Besides the fact that gentes Nos. 2 and 3 belong to one phratry, the other phratries and their names were not remembered by the informant. The prefix ani- marks the plural of animate beings.

The list of totemic gentes printed in Lewis H. Morgan, Ancient Society, p. 164, differs from the above in giving ten gentes, two being extinct, and one or two being perhaps phratries and not gentes:—

1. Wolf, aniwhíya. 2. Red paint, aniwóte. 3. Long prairie, anigätagáni'h. 4. Deaf (a bird), dsuliniana. 5. Holly tree, anisdásdi. 6. Deer, anikáwi'h. 7. Blue, anisahókni. 8. Long hair, anikalóhai. 9. Acorn, anidsúla (extinct). 10. Bird, anidséskwa (extinct).

The names of several Cheroki towns are mentioned by the historians of de Soto's expedition, which traversed a portion of their country; by Adair, Timberlake and by Wm. Bartram, who has left a long list of their settlements.

The rare publication: Weston (Pl. Chas. Jennett), Documents connected with the History of South Carolina, London, 1856, 4to, contains an article by de Brahm, which gives an ethnologic sketch and many other particulars of the Southern Indians, and especially refers to the Cheroki (pp. 218-227).
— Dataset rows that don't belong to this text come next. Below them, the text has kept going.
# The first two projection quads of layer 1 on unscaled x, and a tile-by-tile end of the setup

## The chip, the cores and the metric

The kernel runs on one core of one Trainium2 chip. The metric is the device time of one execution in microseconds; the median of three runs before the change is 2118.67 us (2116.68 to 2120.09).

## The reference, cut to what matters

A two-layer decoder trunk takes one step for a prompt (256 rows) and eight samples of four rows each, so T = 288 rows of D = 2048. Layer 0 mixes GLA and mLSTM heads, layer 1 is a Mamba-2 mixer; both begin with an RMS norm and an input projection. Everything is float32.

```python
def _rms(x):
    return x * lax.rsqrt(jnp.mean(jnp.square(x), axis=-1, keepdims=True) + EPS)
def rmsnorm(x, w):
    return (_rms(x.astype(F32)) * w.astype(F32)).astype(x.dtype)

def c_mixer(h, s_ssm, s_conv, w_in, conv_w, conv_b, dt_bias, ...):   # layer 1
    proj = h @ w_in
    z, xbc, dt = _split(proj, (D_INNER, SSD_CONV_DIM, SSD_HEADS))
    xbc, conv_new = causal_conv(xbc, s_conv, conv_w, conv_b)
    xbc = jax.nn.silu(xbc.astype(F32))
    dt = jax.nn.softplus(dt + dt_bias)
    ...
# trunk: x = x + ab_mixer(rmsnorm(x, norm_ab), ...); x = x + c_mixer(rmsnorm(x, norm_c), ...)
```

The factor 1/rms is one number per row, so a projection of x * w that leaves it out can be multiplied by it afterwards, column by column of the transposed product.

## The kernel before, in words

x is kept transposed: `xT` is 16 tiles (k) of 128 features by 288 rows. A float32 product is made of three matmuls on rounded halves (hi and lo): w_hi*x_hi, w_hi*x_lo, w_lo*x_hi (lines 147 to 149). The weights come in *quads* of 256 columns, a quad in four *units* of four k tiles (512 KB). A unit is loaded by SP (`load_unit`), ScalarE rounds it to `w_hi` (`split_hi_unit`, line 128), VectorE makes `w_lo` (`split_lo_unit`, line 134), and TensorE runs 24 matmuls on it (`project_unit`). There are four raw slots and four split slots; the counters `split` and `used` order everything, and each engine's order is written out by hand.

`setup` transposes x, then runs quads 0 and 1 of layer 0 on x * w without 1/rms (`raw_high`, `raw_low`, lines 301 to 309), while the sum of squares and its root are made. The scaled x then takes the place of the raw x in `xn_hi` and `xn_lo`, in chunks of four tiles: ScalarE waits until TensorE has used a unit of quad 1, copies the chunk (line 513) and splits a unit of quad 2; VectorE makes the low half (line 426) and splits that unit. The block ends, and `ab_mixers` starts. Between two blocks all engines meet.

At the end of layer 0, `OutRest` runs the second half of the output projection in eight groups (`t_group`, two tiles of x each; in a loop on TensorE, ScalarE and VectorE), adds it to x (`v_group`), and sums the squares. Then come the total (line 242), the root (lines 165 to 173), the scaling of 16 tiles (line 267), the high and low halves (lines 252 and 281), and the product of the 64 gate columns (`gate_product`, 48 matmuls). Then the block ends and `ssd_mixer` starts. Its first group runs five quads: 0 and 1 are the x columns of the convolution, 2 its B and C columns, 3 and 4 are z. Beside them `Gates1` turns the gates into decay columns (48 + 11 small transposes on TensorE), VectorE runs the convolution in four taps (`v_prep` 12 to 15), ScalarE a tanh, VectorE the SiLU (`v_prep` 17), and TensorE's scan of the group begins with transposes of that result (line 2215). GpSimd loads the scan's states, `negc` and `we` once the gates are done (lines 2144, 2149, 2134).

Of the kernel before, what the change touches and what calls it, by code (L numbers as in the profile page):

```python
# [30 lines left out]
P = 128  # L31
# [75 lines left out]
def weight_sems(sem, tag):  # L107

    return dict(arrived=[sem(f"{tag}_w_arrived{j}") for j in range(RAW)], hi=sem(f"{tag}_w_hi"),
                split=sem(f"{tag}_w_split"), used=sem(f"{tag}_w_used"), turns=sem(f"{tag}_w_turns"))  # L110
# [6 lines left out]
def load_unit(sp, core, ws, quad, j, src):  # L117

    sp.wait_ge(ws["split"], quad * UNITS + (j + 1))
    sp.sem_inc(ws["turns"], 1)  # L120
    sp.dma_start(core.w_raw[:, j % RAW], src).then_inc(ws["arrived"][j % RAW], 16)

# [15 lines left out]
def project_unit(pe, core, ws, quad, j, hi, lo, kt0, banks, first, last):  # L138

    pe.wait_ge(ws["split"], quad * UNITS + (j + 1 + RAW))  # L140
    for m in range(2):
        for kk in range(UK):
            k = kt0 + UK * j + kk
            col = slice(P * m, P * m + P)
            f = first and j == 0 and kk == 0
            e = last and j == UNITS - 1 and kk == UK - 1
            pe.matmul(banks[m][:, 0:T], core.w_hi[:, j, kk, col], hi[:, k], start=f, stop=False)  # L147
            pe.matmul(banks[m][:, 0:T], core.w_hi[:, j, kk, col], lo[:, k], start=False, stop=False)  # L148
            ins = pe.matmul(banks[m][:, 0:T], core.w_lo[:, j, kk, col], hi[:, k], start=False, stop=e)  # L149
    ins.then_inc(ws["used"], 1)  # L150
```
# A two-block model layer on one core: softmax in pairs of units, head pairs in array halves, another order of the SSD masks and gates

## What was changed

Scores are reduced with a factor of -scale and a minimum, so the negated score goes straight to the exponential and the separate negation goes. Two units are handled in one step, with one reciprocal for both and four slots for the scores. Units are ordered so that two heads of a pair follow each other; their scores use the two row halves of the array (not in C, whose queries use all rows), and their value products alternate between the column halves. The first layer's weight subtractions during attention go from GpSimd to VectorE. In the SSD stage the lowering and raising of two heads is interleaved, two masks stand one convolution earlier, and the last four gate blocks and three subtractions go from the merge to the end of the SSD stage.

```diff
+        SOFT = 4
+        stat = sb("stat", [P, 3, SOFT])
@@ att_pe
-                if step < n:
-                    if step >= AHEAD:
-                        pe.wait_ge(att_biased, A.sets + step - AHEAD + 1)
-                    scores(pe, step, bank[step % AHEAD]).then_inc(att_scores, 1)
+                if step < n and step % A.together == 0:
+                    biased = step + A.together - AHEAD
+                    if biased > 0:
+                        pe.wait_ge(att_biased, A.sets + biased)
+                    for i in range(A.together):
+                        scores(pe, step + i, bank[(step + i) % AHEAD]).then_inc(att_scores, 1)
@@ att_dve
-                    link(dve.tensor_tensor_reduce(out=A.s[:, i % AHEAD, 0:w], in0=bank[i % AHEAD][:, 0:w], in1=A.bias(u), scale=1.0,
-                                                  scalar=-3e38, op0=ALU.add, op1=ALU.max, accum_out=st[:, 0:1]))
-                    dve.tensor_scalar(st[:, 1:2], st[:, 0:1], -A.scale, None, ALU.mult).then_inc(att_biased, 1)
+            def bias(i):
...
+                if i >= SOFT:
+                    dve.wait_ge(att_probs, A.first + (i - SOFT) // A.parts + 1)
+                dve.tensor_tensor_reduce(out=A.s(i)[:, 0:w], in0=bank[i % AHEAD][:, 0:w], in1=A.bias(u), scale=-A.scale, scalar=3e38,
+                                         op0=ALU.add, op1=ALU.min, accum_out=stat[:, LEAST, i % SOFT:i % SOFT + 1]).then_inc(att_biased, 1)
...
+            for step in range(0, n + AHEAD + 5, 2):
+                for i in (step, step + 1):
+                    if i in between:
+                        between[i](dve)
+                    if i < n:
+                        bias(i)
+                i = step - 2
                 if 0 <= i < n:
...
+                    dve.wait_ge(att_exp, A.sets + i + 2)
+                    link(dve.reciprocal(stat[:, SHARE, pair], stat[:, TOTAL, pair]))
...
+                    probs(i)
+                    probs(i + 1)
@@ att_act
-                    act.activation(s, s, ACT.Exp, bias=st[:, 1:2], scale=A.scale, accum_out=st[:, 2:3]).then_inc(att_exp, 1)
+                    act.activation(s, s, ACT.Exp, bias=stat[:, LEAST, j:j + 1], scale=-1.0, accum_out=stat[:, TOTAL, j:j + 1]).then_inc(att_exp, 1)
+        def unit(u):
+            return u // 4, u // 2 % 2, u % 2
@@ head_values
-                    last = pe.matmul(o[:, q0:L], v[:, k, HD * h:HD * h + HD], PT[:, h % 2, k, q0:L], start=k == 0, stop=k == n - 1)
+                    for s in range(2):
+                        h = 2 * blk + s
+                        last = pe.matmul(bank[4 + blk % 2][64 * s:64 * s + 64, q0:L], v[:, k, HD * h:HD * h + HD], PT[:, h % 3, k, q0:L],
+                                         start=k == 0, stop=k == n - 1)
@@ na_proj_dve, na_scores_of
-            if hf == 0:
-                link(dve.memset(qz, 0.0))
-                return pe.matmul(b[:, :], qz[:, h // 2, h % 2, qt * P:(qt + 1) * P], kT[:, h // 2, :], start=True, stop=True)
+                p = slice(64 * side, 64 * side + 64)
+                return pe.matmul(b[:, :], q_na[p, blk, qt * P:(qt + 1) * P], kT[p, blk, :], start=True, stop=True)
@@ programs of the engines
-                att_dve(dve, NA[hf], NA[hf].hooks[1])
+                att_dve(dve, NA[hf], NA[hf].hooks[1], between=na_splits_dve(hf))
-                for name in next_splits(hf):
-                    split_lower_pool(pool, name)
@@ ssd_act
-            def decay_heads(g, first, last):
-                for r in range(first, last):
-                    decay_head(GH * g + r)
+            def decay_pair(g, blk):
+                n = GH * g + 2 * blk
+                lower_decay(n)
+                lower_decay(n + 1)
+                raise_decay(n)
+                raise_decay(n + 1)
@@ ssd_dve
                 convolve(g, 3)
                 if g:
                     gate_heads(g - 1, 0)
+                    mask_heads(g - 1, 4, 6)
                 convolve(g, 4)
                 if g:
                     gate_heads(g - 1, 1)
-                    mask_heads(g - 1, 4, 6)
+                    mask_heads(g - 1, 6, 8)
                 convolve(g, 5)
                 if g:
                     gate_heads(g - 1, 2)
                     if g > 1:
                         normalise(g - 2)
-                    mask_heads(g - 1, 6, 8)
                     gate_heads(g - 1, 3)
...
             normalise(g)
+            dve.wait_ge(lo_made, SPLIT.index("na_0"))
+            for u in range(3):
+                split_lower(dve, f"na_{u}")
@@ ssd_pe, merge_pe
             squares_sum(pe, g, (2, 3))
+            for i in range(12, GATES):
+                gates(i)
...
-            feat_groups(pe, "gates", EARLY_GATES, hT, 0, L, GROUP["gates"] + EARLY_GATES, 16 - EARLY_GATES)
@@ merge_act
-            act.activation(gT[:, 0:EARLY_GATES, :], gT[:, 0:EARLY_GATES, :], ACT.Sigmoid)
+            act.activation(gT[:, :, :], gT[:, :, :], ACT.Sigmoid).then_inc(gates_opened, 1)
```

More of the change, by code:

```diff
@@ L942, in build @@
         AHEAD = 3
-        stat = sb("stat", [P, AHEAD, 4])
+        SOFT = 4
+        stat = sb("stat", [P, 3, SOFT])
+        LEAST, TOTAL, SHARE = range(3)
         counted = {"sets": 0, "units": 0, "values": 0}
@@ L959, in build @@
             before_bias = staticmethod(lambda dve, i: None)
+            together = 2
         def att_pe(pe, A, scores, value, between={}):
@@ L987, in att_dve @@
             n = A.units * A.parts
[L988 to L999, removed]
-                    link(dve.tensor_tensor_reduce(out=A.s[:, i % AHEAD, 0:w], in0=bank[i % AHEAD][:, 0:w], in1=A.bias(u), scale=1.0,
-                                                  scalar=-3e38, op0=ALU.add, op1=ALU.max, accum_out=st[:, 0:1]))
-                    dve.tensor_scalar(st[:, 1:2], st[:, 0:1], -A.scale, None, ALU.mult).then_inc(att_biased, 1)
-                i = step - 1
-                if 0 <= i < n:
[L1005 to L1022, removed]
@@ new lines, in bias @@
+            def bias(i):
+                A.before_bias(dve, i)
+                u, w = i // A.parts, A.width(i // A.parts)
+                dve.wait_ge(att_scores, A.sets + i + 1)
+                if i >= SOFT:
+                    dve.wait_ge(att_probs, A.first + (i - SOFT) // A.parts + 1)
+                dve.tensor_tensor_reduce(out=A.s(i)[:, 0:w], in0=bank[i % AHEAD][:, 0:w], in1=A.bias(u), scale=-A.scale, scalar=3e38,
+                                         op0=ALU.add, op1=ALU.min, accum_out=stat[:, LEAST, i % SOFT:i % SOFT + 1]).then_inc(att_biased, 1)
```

The English-Cheroki war, from February to August, 1760, is narrated pp. 208-213.

The tradition that the Cheroki, or rather a portion of them, were found living in caves, is substantiated by the appellation "Cave-dwellers," given to them by the Northern Indians. The Comanches call them Ebikuita; the Senecas, Uyáda, cave-men; the Wendát, Uwatáyo-róno, from uwatáyo, which in their language means "hole in the ground, cave;" the Sháwano call them Katowá, plural Katowági; and the Delawares by the same name, Gatohuá (Barton, Appendix, p. 8: Gattóchwa). This refers to Kitówa, one of their towns previously mentioned. Caves of the old Cheroki country were examined by archæologists, and some of them showed marks of former occupation, especially caves in Sullivan and Hawkins counties, Tennessee. This reminds us of the Troglodytæ and Mandritæ of ancient times, of the Cliff-Dwellers on Upper Colorado river, New Mexico, and of other American tribes, which lived in caves. Thus a Shasti tribe, the Weohow, are reported to have received this name from a "stone house" or rock dwelling situated in their country, east of Shasta River and south of the Siskiyou Mountains.[19]

Lists of the ancient Cheroki towns will be found in W. Bartram's Travels, p. 371-372 (forty-three), in H. Timberlake (his map is also reproduced in Jefferys' Topography of N. A., an atlas in fol., 1762), and in J. Gerar W. de Brahm, Hist. of the Prov. of Georgia, Wormsloe 1849, fol., p. 54.

ARKANSAS.

None of the numerous Algonkin tribes lived in the immediate neighborhood of the Maskoki family of Indians, but of the Dakotan stock the Arkansas (originally Ákansā—the Akansea of Father Gravier), dwelt in close proximity, and had frequent intercourse with this Southern nation.

Pénicaut relates[20] that the French commander, Lemoyne d'Iberville, sailed up the Mississippi river, and sixty leagues above the mouth of the Yazoo found the mouth of the Arkansas river; eight leagues above, on the same western shore, was the nation of the Arkansas, and in their town were two other "nations," called Torimas and Kappas. By these warlike and hunting tribes he was received in a friendly manner. The men are described as stout and thick-set (gros et trapus), the women as pretty and light-complexioned. Imahao, another Arkansas village, is mentioned in Margry IV, 179. The affluent of the Mississippi on which the Arkansas were settled was, according to D. Coxe, Carolana, p. 11, the Ousoutowy river: another name for Arkansas river.[21]